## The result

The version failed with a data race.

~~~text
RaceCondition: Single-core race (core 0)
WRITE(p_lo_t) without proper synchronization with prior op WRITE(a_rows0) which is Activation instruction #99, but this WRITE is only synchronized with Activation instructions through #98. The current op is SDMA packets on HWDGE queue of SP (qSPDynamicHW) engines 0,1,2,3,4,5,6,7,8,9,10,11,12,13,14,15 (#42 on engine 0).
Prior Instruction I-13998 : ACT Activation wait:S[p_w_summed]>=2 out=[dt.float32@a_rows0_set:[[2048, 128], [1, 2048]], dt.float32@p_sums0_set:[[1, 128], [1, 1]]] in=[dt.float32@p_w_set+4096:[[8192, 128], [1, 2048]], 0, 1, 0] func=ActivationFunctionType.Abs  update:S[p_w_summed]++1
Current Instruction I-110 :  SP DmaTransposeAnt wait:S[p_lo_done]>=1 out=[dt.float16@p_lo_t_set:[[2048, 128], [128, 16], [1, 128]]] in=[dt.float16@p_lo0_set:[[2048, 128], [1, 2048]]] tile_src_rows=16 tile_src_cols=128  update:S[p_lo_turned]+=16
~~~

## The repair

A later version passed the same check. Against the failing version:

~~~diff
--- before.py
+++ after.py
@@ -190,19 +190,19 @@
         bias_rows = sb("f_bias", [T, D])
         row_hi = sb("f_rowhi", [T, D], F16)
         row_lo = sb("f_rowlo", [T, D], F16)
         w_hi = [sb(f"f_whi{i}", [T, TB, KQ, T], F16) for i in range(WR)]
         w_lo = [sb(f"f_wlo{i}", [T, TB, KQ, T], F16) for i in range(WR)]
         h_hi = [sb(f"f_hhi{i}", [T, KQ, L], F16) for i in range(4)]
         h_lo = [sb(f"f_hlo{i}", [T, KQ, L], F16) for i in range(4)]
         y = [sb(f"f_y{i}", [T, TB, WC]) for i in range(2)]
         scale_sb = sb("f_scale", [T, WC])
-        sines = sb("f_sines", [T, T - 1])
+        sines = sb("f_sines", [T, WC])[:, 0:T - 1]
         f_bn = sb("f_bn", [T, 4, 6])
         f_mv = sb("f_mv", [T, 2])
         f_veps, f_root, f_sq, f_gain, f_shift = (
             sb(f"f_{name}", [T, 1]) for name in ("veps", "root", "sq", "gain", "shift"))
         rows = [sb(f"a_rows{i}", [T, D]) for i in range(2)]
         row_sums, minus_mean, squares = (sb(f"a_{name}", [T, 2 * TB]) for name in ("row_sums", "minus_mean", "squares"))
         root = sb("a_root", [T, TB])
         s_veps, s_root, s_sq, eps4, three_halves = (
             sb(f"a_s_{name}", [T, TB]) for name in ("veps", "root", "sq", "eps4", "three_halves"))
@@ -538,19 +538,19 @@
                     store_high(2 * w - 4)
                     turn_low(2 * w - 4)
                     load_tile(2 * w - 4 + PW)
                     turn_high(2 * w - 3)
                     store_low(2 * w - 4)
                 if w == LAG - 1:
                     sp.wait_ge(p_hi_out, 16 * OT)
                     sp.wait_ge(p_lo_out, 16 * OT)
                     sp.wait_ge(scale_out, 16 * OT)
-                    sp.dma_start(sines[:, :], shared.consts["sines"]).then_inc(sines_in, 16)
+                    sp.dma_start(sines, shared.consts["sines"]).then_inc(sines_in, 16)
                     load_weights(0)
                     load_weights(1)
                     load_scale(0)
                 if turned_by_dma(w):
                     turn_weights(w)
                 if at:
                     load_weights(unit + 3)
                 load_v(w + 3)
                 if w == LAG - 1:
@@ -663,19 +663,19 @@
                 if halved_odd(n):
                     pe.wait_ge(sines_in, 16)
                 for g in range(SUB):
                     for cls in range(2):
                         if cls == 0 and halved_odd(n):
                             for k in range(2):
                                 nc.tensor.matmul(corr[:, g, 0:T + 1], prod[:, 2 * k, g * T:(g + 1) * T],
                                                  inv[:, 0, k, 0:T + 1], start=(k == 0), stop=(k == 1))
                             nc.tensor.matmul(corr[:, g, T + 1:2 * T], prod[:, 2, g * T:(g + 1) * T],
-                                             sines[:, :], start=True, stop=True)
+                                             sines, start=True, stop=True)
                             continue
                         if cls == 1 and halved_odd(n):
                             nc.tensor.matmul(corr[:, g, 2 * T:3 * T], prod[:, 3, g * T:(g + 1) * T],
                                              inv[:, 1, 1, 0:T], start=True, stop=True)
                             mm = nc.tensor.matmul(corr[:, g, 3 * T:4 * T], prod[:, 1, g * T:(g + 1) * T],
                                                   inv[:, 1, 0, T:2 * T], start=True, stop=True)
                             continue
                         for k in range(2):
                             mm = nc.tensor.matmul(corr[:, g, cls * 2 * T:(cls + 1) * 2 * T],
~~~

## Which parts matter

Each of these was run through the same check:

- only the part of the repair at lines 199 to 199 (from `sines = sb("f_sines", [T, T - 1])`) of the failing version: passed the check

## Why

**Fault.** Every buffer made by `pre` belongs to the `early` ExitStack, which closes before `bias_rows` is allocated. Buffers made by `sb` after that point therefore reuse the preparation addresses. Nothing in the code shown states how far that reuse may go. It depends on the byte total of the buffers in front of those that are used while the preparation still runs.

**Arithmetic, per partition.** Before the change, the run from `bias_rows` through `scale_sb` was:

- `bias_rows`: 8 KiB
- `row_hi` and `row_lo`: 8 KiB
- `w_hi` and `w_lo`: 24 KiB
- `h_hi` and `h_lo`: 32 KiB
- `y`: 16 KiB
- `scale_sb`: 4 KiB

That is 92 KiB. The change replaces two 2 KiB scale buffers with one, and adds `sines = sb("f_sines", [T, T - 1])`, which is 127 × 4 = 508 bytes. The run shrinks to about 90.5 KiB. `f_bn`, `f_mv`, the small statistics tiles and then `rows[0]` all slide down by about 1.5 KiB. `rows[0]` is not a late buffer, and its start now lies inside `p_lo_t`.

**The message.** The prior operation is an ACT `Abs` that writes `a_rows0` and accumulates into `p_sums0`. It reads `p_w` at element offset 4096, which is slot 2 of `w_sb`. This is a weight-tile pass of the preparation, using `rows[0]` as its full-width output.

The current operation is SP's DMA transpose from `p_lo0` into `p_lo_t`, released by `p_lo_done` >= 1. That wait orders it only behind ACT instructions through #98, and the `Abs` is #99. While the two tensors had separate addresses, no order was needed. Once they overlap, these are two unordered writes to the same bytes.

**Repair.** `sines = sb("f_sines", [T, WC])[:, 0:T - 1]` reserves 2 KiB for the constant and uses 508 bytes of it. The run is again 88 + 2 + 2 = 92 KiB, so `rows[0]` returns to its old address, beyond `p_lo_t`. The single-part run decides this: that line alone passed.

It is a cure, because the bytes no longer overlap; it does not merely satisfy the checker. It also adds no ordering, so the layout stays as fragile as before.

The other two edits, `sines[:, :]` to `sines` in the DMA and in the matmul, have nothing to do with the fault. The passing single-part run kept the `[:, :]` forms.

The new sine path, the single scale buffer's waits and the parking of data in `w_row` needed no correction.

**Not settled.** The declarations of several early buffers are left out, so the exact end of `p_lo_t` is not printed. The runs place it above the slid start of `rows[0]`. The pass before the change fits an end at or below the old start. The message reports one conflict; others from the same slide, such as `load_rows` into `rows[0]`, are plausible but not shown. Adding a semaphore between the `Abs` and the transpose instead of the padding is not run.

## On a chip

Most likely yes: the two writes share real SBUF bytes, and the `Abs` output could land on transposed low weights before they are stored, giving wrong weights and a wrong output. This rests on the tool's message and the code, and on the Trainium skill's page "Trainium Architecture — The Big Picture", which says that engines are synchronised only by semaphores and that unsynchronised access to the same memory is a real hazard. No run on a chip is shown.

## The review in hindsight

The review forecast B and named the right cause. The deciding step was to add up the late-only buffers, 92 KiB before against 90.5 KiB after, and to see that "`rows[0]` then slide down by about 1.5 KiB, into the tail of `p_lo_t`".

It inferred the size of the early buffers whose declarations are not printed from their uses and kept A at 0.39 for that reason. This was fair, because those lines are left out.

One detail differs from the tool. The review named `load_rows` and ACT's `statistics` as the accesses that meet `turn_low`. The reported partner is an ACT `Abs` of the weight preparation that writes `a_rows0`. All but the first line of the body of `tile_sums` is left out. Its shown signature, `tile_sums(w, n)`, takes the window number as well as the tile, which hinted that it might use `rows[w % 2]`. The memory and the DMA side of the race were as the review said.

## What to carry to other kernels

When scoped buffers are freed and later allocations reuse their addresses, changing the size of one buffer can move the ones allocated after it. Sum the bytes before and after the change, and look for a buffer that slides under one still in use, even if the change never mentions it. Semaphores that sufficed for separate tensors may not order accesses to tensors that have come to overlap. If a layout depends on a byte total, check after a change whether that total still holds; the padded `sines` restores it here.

=== EXERCISE ===
Determine the number of lines in the preceding data that contain the word "version". Reply with that number only.

=== RESULT OF THIS TASK ===
3